Dreamers who served in the military. I can live with that.
Dreamers who study engineering. I can live with that. We need a few more engineers.
Dreamers who study law. No. There is a big glut of lawyers. Worse when they can’t get jobs they’ll start groups pushing for all kinds of immigration reform.
Dreamers who study political science, xxx studies, art — hell no.

    Mac45 in reply to RodFC. | December 23, 2017 at 11:55 am

    I’m sorry, but I have a HHUUUGGGEE problem with people, who are currently violating US law, from serving in the military which protects the people that I care about. An undocumented aliens should never have been allowed to serve, in the first place. So, I see no reason to give someone a pass for doing something that our government should not have allowed him to do in the first place.

My actual bet is temporary status with a special process to citizenship. Conditional on funding the wall.

I hope the admin kills the anchor baby / keep families together policies before the negotiations.

The question is what do we do with the millions of others.

i hope whatever DACA deal the bastards on Capitol Hill come up, the final result is a veto by GEDJT.

round them all up, throw them all out, and build the wall to keep them out. mandate that employers validate I-9 documents, instead of forbidding it, and prosecute private parties that hire illegals*& pay under the table w/o withholding income taxes or paying SDI & SSA taxes.

Emigration, not immigration, reform.

Less refugee crises. If you want social justice, then commit the troops to secure the peace.

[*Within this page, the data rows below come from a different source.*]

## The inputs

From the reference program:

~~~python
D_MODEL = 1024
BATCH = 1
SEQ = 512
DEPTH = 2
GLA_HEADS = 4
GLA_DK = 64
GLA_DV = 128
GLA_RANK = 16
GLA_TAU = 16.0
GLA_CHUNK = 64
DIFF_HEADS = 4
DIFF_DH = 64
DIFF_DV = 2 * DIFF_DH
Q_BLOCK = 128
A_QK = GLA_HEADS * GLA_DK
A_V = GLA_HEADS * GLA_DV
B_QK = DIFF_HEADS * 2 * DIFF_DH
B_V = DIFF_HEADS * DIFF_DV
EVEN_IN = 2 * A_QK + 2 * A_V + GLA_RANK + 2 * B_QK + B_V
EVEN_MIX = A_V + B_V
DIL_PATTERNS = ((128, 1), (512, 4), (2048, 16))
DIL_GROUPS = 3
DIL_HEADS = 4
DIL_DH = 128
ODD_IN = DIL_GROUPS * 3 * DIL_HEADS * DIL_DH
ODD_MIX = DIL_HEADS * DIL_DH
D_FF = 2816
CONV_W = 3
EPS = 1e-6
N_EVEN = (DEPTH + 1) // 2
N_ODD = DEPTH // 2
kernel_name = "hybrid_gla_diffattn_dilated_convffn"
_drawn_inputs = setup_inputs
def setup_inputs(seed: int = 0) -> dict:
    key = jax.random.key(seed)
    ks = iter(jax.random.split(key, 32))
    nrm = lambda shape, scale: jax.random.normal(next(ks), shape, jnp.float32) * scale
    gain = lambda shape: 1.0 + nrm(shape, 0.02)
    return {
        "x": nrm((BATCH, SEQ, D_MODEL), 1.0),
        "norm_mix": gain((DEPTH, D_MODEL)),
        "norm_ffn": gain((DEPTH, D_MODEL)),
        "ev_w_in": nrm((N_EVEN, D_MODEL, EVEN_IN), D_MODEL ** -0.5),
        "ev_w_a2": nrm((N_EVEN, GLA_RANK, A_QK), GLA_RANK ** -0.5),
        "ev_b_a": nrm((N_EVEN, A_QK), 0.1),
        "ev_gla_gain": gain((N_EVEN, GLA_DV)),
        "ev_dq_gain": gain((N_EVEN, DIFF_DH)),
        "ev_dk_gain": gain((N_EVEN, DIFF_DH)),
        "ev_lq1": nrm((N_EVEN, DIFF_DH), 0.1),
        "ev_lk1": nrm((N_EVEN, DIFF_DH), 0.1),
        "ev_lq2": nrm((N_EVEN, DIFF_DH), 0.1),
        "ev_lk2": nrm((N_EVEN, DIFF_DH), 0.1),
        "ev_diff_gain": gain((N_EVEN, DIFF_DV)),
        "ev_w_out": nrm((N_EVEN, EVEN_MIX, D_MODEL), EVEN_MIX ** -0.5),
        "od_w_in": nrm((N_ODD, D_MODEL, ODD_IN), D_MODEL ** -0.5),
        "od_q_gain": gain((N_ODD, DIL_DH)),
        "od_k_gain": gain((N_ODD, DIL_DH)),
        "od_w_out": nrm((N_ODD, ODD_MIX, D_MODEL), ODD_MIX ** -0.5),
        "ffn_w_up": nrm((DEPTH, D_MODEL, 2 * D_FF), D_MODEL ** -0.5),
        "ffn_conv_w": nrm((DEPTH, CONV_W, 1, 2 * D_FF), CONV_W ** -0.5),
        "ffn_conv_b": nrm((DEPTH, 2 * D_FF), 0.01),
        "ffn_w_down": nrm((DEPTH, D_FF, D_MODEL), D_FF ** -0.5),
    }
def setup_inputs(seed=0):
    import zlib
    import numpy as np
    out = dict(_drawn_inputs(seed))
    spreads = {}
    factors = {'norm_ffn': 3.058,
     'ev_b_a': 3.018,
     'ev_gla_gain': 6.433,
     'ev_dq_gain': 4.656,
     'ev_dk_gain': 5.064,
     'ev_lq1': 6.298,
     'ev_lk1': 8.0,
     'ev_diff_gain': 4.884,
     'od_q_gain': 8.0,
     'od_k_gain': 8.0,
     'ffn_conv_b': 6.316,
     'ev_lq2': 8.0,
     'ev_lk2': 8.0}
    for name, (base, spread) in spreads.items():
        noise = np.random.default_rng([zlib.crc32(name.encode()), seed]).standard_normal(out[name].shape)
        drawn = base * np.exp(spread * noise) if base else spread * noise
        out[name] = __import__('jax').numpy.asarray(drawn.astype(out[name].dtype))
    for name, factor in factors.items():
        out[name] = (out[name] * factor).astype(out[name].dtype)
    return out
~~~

Also, less Planned Parenthood, including selective-child and recycled-child.

    Subotai Bahadur in reply to redc1c4. | December 23, 2017 at 4:56 pm

    Keep in mind that the 9th Circuit Court of Appeals is on retainer to every enemy of the United States, foreign or domestic.

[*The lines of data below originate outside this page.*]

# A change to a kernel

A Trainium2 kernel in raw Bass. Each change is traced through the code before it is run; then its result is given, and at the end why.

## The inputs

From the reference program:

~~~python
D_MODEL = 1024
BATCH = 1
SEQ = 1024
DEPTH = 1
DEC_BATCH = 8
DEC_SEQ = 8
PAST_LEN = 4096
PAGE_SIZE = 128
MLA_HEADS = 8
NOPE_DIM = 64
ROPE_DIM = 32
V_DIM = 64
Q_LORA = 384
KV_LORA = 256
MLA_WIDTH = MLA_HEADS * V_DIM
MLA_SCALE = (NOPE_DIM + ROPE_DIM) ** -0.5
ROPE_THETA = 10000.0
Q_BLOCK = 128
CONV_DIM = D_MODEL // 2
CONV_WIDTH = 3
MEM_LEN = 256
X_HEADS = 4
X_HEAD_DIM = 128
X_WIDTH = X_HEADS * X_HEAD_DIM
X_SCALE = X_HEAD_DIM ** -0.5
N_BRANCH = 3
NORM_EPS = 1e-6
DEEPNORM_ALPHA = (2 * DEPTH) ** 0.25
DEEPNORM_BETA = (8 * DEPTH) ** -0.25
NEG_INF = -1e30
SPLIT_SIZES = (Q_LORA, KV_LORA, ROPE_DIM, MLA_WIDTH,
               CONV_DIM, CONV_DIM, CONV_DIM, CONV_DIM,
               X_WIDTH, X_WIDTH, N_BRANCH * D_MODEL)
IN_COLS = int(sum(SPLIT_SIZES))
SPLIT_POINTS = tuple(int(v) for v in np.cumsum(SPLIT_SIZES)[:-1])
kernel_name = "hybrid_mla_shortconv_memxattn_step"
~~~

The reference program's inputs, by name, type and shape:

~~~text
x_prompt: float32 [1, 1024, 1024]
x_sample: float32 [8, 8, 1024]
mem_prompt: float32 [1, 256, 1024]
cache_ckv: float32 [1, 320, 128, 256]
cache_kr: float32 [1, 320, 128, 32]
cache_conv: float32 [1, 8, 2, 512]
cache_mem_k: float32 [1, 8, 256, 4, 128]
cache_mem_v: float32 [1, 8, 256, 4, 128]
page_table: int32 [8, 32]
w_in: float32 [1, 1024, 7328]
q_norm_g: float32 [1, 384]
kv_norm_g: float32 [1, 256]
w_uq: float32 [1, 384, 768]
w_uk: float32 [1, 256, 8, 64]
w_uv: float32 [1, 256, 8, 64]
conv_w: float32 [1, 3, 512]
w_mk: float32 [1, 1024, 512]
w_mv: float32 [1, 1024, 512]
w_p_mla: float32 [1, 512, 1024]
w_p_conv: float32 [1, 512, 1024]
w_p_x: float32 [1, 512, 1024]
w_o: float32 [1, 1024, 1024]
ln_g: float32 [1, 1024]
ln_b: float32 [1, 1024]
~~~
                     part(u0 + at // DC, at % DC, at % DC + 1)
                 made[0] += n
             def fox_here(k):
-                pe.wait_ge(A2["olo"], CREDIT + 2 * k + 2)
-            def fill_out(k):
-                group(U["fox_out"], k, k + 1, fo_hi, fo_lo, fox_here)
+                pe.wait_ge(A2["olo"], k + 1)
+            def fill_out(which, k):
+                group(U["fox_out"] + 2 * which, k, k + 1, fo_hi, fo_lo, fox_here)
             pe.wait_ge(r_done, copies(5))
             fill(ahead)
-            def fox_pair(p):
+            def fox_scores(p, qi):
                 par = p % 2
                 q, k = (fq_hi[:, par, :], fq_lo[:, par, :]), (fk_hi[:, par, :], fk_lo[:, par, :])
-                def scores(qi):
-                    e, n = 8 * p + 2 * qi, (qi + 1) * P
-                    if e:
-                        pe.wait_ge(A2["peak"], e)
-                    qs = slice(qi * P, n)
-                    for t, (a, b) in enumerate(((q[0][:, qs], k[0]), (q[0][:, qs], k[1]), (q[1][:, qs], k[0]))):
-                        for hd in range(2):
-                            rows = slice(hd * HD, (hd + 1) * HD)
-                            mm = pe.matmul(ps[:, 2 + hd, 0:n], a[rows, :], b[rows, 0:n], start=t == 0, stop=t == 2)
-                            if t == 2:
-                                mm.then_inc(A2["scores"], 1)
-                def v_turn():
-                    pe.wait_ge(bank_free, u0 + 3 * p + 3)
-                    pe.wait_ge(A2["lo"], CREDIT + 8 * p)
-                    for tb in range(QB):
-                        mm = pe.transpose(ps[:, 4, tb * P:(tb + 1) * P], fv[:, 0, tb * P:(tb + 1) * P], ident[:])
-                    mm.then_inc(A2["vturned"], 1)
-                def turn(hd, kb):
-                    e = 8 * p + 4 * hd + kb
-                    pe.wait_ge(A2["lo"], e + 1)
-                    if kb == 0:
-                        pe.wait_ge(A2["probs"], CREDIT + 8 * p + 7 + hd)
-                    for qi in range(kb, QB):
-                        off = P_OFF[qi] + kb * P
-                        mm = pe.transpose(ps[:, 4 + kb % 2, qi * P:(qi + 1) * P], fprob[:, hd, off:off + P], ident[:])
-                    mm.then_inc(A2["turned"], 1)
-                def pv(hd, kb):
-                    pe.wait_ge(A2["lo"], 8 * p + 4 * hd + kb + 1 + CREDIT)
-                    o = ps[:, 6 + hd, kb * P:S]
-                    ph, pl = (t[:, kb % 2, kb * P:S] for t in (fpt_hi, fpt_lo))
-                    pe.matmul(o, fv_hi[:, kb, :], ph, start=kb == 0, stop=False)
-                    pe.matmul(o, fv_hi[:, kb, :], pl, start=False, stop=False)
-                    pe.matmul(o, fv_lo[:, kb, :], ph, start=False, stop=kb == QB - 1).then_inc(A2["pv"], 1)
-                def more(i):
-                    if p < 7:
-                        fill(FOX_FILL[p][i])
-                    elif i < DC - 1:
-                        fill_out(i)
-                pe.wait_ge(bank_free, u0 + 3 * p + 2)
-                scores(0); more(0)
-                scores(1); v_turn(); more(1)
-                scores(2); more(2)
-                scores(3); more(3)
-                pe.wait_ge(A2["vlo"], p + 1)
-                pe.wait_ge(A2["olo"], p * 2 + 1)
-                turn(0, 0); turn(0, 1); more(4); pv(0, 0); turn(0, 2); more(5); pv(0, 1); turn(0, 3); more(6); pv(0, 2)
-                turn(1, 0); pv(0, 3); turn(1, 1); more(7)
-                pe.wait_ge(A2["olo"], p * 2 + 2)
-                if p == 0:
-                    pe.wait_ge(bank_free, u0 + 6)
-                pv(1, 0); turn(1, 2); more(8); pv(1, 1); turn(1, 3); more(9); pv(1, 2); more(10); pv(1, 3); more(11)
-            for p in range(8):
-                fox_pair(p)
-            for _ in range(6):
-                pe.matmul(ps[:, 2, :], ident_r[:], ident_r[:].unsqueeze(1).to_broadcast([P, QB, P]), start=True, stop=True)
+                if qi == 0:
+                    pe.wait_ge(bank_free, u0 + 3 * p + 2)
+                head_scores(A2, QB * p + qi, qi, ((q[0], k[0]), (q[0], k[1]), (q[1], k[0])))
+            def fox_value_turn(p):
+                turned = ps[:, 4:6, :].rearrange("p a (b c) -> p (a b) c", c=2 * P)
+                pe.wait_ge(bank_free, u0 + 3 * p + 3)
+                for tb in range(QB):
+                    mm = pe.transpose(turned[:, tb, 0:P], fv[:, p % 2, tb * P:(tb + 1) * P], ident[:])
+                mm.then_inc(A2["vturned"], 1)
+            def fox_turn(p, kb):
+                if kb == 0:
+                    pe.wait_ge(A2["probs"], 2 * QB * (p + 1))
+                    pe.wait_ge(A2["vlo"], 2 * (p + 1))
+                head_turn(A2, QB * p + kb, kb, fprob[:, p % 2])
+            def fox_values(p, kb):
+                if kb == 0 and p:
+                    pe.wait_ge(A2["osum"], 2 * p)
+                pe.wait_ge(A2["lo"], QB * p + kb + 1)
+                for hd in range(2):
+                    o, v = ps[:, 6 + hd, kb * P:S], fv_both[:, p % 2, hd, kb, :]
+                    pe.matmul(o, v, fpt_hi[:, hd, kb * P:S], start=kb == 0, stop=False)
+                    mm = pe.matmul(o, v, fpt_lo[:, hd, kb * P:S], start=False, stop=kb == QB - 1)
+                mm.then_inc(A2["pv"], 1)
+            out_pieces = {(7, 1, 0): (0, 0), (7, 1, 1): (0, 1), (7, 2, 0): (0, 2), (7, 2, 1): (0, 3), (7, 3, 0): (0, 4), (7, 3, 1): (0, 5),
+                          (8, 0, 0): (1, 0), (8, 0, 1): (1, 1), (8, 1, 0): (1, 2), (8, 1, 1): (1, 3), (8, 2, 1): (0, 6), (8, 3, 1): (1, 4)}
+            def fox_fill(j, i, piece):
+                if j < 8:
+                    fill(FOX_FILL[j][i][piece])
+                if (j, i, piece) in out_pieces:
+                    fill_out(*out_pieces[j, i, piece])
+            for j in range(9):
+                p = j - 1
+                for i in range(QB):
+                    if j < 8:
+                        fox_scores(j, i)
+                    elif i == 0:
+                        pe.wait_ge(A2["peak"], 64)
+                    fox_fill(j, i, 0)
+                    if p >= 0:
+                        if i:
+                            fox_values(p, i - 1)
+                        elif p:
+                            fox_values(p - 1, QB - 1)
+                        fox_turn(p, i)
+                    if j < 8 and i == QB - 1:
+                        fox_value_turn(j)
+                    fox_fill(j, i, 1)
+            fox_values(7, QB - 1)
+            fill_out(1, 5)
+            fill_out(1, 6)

    rdmdawg in reply to redc1c4. | December 23, 2017 at 4:59 pm

    Funny thing about this, if there were some definitive way you could keep amnesty recipients from ever being allowed to vote, you would see the most amazing 180 degree turn by Dems and the media against amnesty and even immigration.

      Edward in reply to rdmdawg. | December 26, 2017 at 5:50 pm

      @rdmdawg – but you know that Judges will give them citizenship and the vote just as fast as they possibly can, probably give them “credit” towards residency requirement for citizenship for time already here as Illegal Aliens.

If you are NOT an American citizen, it is time for you to return home to YOUR country.

We can’t deal with any more people.

GO HOME.

No deal, no how, no time. We owe DACA people nothing. They’re ungrateful wavers of foreign flags even as they spit on the Americans who’ve provided a roof over their heads, clothes on their backs, medicine in their veins, food in their mouths, jobs that Americans can do, and education that the majority of them disdain.

I won’t play that imagine there is a deal game. I want no deal for DACA. I want them, their parents, and assorted relatives deported.

How about this deal?
A. End birthright citizenship.
B. Deport all illegals.
C. Build the Wall.

This is what the deal should look like. This should have been one of the options.